Adaptive Retrieval and Scalable Indexing for k-NN Search with Cross-Encoders

Cross-encoder (CE) models which compute similarity by jointly encoding a query-item pair perform better than embedding-based models (dual-encoders) at estimating query-item relevance. Existing approaches perform k-NN search with CE by approximating the CE similarity with a vector embedding space fit either with dual-encoders (DE) or CUR matrix factorization. DE-based retrieve-and-rerank approaches suffer from poor recall on new domains and the retrieval with DE is decoupled from the CE. While CUR-based approaches can be more accurate than the DE-based approach, they require a prohibitively large number of CE calls to compute item embeddings, thus making it impractical for deployment at scale. In this paper, we address these shortcomings with our proposed sparse-matrix factorization based method that efficiently computes latent query and item embeddings to approximate CE scores and performs k-NN search with the approximate CE similarity. We compute item embeddings offline by factorizing a sparse matrix containing query-item CE scores for a set of train queries. Our method produces a high-quality approximation while requiring only a fraction of CE calls as compared to CUR-based methods, and allows for leveraging DE to initialize the embedding space while avoiding compute- and resource-intensive finetuning of DE via distillation. At test time, the item embeddings remain fixed and retrieval occurs over rounds, alternating between a) estimating the test query embedding by minimizing error in approximating CE scores of items retrieved thus far, and b) using the updated test query embedding for retrieving more items. Our k-NN search method improves recall by up to 5% (k=1) and 54% (k=100) over DE-based approaches. Additionally, our indexing approach achieves a speedup of up to 100x over CUR-based and 5x over DE distillation methods, while matching or improving k-NN search recall over baselines.

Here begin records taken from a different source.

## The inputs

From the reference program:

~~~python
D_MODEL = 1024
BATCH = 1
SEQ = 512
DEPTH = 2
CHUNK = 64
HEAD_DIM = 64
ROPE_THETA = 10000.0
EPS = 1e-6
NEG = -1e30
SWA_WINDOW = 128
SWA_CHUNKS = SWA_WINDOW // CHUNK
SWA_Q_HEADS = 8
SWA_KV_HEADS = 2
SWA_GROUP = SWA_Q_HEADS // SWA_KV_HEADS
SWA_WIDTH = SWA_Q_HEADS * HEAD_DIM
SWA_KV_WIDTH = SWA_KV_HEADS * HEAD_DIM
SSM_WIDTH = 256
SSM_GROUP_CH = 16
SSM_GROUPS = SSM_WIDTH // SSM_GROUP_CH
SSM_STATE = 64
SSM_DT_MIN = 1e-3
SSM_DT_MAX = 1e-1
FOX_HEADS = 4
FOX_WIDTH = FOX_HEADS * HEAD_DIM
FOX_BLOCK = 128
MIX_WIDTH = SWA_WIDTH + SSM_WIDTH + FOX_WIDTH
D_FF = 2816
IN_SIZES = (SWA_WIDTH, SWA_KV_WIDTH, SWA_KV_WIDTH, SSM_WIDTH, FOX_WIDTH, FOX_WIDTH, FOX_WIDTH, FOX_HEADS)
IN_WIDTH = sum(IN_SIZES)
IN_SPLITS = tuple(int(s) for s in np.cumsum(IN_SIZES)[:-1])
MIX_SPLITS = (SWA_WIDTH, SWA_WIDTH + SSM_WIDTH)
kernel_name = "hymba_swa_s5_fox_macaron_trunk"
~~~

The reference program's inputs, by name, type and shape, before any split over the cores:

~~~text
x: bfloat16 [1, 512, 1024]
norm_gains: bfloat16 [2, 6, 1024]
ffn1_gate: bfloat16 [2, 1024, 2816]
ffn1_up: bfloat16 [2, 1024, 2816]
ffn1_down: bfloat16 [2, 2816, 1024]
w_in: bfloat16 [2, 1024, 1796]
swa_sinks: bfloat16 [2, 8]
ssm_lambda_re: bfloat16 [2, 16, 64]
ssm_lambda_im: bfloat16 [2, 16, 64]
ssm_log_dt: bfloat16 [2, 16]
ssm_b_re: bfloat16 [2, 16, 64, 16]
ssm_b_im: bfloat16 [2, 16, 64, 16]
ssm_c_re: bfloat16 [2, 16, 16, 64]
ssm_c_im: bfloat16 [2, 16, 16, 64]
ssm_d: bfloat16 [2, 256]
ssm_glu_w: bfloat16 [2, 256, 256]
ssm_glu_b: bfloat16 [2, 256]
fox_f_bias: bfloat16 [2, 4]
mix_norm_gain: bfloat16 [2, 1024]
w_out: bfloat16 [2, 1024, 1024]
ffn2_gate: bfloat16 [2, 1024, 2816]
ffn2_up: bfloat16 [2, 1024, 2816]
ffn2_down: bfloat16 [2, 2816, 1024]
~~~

翻译：交叉编码器（CE）模型通过联合编码查询-条目对来计算相似度，在评估查询-条目相关性方面优于基于嵌入的模型（双编码器）。现有方法通过使用双编码器（DE）或CUR矩阵分解拟合的向量嵌入空间近似CE相似度，实现基于CE的k近邻搜索。基于DE的检索-重排序方法在新领域上召回率较低，且DE的检索过程与CE解耦。尽管基于CUR的方法可能比基于DE的方法更准确，但需要数量过多的CE调用以计算条目嵌入，因此难以在大规模部署中实用化。本文针对上述不足，提出基于稀疏矩阵分解的方法，该方法可高效计算潜在查询和条目嵌入以近似CE分数，并基于近似CE相似度实现k近邻搜索。我们通过分解包含训练查询-条目CE分数的稀疏矩阵，离线计算条目嵌入。与基于CUR的方法相比，本方法仅需少量CE调用即可获得高质量近似，并允许利用DE初始化嵌入空间，同时避免通过蒸馏对DE进行高计算与资源消耗的微调。在测试阶段，条目嵌入保持固定，检索通过多轮交替进行：a) 通过最小化已检索条目CE分数近似的误差来估计测试查询嵌入，b) 利用更新后的测试查询嵌入检索更多条目。与基于DE的方法相比，本k近邻搜索方法在k=1时召回率提升最高达5%，在k=100时提升最高达54%。此外，本索引方法的速度较基于CUR的方法提升最高达100倍，较DE蒸馏方法提升最高达5倍，同时匹配或超越基线方法的k近邻搜索召回率。